Una grande festa rurale & paesana, nel senso migliore dei termini, con una partecipazione straordinaria di persone, la mobilitazione di un intero paese per abbellire il borgo e organizzare la Sagra del pane, ormai ultraventennale, e un calendario fittissimo di appuntamenti e degustazioni incentrati sull’arte bianca e una delle sue più nobili espressioni: il pane di Sardegna.
Sono arrivata nel primo pomeriggio, dopo una sfuriata del tempo che aveva lasciato pozzanghere profonde nelle strade di campagna.
Avevo sotto braccio un mazzo di libri, il mio nuovo saggio, La lingua dei santi, che si è venduto come il pane, a testimonianza che la cultura è viva e alberga in noi, a saperla riconoscere.

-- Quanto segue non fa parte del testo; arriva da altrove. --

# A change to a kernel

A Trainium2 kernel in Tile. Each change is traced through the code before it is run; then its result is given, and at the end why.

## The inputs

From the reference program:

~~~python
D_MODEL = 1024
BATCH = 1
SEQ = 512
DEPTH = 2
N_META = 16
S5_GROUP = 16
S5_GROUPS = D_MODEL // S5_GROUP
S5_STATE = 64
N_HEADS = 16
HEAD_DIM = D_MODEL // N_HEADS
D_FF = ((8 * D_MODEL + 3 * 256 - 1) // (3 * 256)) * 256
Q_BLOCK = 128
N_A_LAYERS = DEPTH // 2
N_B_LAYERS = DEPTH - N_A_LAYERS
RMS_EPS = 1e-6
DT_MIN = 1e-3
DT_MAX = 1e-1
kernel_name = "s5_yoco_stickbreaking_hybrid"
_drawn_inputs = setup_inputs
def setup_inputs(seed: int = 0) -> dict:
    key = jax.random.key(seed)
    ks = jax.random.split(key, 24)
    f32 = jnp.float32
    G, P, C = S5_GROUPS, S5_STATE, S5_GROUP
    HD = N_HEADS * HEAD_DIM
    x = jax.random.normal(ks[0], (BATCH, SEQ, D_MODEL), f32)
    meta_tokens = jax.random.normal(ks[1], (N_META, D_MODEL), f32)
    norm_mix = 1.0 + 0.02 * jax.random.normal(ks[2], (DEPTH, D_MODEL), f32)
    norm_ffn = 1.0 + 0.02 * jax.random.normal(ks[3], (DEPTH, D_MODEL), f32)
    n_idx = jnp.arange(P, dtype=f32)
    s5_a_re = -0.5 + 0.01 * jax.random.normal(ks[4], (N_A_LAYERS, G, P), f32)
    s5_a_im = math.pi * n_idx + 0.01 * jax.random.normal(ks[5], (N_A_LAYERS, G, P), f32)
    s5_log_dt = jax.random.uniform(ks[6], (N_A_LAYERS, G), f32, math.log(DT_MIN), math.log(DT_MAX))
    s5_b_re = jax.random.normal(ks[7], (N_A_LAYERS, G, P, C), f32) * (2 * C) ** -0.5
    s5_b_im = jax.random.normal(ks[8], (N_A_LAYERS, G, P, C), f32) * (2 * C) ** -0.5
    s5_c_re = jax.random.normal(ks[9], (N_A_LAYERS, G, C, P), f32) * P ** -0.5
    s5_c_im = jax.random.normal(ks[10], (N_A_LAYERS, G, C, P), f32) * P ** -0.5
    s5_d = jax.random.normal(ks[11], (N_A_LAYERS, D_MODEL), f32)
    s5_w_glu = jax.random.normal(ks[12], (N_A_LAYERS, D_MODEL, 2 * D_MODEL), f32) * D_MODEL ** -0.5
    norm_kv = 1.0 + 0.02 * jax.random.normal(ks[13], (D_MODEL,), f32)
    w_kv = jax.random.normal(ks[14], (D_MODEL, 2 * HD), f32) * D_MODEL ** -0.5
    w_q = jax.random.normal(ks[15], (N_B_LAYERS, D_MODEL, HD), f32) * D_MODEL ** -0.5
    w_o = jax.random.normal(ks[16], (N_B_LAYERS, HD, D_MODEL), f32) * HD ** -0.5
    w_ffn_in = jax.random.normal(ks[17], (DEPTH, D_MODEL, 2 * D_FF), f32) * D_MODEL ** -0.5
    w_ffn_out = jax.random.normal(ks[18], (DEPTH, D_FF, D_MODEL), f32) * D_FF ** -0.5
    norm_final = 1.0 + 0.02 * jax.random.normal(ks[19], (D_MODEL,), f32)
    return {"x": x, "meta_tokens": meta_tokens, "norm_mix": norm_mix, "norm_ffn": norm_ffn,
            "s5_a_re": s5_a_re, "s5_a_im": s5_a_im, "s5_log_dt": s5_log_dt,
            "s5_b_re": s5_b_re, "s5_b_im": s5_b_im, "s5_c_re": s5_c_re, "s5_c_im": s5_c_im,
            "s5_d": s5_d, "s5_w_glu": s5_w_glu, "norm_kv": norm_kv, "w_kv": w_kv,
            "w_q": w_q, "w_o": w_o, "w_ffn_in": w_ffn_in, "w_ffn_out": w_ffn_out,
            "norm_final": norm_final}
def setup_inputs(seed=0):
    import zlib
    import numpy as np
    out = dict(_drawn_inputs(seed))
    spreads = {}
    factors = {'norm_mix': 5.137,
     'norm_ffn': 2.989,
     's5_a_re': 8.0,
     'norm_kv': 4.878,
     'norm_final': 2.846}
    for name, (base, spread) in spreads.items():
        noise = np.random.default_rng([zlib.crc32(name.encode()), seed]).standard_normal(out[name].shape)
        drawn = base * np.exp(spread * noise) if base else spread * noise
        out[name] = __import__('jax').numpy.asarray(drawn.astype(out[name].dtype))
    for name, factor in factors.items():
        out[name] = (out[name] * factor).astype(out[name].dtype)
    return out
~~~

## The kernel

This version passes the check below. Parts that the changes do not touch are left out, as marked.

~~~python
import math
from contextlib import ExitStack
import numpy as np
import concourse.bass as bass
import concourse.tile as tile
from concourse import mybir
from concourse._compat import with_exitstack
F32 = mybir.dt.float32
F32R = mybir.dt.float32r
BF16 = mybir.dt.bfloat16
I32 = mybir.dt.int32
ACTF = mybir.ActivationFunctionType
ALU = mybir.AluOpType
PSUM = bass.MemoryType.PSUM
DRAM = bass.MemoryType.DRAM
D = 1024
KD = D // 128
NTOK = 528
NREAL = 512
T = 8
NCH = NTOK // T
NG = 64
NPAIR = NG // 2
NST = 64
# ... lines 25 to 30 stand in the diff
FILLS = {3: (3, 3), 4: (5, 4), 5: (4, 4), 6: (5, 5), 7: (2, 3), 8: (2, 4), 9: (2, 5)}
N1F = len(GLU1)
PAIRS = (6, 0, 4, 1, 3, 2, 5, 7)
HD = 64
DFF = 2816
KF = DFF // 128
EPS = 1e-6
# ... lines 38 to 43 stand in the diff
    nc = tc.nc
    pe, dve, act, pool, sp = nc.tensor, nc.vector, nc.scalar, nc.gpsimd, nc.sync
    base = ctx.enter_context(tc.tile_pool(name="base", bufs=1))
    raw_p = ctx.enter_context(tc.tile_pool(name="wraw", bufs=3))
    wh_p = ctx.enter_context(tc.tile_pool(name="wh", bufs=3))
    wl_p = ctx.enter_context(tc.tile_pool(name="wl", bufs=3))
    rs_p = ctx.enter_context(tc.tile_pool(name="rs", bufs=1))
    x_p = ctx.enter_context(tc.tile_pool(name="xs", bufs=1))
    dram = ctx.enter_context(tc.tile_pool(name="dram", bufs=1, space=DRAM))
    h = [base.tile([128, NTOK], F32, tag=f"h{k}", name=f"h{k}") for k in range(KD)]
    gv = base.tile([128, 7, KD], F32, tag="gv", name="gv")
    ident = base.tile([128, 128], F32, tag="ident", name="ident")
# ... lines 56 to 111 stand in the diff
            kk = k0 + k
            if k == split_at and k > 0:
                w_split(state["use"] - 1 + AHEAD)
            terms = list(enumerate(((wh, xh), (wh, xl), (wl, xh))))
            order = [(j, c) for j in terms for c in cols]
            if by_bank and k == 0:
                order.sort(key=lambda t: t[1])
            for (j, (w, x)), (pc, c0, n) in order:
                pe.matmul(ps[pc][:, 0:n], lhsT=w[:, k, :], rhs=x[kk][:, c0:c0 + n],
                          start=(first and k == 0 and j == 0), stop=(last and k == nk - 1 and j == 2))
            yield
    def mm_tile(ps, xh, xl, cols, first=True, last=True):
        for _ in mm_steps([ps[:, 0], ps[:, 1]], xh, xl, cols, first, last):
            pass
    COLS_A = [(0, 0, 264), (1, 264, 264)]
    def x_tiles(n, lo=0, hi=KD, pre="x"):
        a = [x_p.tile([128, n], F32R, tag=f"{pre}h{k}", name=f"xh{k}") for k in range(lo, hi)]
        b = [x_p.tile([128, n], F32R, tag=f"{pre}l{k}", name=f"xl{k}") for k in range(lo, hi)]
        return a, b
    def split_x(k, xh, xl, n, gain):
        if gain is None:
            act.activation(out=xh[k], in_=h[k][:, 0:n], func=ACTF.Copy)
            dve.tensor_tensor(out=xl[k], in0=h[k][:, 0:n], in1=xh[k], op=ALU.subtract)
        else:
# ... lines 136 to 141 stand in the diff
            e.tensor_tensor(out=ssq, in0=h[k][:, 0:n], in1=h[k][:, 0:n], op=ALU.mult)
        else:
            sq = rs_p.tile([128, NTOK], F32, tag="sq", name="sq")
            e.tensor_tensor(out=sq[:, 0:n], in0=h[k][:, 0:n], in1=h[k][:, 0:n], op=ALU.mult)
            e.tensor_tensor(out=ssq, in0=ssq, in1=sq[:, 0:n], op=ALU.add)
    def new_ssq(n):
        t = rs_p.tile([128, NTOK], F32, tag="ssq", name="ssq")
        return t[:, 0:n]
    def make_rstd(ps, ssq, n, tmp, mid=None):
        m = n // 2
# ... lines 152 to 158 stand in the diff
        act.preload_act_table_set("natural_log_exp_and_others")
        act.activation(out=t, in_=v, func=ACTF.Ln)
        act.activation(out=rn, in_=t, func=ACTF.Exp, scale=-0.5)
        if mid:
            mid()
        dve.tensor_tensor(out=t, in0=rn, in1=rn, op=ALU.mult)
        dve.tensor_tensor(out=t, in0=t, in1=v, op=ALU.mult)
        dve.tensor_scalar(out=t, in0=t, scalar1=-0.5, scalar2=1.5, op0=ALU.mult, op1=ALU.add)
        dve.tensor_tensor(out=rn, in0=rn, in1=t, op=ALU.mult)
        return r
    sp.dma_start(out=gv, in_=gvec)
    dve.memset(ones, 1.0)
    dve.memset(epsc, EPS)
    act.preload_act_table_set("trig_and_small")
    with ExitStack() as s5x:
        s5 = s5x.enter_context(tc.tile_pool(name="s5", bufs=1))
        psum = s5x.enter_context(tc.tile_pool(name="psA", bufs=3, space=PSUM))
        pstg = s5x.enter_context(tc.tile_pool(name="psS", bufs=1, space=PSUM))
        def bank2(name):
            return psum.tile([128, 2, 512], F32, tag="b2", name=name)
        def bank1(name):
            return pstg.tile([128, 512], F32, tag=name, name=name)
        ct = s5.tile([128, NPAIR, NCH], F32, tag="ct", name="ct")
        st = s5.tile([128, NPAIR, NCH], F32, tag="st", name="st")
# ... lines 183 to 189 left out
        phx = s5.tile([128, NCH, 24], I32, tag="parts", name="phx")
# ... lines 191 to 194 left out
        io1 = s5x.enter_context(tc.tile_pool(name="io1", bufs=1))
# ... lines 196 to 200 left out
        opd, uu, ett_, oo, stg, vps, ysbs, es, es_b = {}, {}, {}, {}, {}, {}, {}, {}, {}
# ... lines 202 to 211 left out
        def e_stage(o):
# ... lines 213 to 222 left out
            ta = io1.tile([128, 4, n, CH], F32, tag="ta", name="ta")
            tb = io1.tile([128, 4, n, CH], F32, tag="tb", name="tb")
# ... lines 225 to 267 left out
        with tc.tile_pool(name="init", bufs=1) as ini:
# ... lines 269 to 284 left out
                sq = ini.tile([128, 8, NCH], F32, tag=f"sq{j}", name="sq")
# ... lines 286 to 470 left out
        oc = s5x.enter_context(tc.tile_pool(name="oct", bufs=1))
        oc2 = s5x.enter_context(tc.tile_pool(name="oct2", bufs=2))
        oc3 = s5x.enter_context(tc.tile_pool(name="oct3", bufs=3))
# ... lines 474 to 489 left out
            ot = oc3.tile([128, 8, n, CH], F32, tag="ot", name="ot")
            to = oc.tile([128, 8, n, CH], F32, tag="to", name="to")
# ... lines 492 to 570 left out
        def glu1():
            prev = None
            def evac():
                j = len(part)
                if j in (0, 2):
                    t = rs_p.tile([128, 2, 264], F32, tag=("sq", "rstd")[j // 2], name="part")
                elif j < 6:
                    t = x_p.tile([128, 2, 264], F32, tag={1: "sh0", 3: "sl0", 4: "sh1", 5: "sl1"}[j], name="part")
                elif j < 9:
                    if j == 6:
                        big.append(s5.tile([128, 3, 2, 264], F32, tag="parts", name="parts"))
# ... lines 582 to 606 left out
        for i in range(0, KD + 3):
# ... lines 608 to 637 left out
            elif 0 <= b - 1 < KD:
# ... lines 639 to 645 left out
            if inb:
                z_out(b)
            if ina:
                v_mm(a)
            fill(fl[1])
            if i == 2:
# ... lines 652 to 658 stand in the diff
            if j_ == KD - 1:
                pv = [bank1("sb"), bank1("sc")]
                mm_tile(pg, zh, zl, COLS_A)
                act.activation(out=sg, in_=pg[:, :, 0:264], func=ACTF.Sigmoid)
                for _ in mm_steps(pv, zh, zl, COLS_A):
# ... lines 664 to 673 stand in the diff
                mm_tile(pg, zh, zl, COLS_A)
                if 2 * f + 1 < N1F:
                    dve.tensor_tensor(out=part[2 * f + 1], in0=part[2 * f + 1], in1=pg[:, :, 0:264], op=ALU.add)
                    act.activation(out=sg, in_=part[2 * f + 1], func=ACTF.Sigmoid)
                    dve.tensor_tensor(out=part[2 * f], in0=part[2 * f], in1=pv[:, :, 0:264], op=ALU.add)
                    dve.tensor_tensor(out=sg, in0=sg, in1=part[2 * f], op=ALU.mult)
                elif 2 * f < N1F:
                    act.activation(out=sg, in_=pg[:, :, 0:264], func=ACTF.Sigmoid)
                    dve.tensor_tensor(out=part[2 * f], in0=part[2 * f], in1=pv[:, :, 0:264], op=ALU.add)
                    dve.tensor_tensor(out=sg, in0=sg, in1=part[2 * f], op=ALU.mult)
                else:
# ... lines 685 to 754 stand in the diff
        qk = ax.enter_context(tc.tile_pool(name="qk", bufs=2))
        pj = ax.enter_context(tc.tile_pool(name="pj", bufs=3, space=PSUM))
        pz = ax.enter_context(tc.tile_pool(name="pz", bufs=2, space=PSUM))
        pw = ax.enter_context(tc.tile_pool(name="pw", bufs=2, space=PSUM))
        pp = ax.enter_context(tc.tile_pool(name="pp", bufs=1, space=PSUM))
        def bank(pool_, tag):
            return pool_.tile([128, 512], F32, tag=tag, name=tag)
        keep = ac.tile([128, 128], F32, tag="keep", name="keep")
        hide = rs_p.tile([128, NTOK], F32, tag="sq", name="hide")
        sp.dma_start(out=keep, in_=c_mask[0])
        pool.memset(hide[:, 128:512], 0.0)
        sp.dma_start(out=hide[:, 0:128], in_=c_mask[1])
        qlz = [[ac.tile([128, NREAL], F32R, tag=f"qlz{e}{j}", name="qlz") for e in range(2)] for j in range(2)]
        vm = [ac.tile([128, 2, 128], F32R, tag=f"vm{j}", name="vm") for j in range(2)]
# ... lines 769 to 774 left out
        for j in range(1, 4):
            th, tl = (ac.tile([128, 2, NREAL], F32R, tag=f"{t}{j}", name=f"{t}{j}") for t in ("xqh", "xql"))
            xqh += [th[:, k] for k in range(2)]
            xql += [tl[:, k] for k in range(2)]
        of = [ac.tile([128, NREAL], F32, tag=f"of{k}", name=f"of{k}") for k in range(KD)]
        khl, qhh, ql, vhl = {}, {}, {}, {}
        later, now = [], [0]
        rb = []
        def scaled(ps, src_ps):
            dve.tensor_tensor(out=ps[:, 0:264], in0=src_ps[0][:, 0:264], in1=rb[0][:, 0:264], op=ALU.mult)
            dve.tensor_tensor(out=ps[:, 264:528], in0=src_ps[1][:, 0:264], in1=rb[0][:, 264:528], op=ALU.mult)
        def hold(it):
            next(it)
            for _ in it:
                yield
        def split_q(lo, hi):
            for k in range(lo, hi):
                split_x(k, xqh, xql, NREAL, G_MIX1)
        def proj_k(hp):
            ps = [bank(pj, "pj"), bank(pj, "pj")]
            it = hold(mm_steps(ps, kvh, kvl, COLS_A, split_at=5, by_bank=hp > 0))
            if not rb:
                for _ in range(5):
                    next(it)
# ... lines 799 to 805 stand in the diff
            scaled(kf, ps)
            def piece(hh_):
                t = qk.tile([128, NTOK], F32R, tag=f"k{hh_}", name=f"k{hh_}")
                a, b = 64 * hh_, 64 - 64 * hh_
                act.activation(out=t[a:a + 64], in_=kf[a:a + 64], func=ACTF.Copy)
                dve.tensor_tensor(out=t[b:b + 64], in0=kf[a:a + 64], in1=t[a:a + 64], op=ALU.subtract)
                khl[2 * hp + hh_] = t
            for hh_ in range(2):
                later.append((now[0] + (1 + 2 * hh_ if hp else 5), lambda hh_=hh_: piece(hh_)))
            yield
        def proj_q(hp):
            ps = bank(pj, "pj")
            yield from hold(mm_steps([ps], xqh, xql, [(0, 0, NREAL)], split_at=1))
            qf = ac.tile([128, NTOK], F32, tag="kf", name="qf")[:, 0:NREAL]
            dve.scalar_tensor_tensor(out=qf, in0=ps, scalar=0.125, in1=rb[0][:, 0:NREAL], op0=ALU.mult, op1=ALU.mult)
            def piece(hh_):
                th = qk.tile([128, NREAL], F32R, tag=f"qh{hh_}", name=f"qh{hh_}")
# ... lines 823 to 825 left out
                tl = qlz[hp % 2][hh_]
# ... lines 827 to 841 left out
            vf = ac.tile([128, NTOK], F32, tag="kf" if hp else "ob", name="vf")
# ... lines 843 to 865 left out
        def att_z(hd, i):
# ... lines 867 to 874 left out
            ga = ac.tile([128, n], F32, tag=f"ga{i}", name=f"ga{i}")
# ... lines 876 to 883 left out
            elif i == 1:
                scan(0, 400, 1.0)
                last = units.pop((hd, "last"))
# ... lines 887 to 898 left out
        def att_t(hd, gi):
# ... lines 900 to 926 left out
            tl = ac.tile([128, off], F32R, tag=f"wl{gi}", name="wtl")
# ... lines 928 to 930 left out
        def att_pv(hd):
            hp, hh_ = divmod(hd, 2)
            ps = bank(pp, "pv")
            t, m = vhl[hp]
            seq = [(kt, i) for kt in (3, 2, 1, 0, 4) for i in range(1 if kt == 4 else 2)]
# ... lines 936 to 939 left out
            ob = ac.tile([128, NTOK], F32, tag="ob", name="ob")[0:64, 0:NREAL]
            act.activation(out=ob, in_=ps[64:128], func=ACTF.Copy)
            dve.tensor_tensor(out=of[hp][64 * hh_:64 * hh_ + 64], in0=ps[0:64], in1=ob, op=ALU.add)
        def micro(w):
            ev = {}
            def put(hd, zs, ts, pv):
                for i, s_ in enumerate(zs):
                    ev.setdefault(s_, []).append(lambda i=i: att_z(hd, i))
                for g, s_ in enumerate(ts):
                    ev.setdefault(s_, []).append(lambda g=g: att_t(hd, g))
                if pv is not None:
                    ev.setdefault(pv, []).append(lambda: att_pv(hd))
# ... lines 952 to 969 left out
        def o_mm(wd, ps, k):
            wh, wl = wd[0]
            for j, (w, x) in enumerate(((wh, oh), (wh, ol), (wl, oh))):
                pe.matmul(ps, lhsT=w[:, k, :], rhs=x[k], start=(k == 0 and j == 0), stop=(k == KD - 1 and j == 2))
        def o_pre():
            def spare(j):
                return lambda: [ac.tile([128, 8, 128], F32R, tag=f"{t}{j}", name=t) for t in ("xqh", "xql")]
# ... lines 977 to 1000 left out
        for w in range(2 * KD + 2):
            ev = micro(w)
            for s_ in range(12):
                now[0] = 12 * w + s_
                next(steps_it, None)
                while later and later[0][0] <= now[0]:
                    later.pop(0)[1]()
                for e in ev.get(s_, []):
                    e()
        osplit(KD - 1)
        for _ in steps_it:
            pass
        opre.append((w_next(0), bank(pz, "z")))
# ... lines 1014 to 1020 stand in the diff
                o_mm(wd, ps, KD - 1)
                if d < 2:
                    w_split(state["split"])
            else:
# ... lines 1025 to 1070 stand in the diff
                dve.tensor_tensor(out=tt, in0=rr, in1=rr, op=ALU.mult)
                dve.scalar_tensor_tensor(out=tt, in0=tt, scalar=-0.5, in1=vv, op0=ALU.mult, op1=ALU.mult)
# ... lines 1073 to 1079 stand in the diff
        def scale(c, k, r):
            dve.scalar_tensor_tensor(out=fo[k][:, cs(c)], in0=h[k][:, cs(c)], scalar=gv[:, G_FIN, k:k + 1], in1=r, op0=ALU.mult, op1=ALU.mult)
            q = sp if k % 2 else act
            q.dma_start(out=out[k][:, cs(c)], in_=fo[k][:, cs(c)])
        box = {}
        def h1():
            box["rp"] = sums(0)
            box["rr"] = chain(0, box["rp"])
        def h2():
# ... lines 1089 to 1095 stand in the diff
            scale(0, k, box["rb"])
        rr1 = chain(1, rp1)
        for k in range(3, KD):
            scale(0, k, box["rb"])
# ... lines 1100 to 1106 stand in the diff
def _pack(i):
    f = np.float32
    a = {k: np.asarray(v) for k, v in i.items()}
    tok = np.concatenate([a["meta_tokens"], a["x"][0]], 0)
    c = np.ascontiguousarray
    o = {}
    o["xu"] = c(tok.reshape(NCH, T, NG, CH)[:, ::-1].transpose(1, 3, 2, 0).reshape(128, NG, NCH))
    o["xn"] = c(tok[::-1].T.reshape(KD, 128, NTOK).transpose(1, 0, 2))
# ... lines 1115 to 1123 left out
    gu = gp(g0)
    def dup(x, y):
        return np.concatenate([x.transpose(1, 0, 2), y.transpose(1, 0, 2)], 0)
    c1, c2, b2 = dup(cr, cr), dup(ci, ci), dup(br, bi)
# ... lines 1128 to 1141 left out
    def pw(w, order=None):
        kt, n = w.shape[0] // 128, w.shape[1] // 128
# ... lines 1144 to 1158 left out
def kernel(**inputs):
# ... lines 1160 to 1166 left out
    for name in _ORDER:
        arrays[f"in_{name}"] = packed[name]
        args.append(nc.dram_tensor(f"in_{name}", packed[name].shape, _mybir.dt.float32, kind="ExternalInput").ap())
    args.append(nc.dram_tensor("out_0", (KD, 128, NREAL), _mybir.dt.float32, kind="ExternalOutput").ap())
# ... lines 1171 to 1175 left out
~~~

Per il resto ero ospite di Sa Massaia, in un contesto di raffinata mostra di pani rituali festivi, a più mani, e nella stanza accanto due grossi forni attendevano di ingoiare i pani crudi preparati dal panificio, da Roberto Pisci e Cinzia Zoccheddu, per restituirli al mondo cotti, buoni da pensare e da mangiare.
In questa avventura di chiacchierata col pubblico la nutrizionista Tiziana Uras e l’agronomo Federico Corona, che si sono avvicendati con me a raccontare il pane, dalla semina all’assaggio e oltre.
Il pubblico? stipato nella stanza buona di s’apposentu, si è dimostrato attento e affettuoso. E ho avuto il piacere di conoscere gli ultraottantenni genitori di Roberto, due enciclopedie viventi di cultura contadina, con cui mi sono intrattenuta.
Il ritorno è stato leggiadro, avevo sul sedile posteriore chili di pane che profumavano tutta la macchina. Stanca ma felice, come sempre quando vado sul campo, e parlo con le persone sincere, che amano il buon cibo.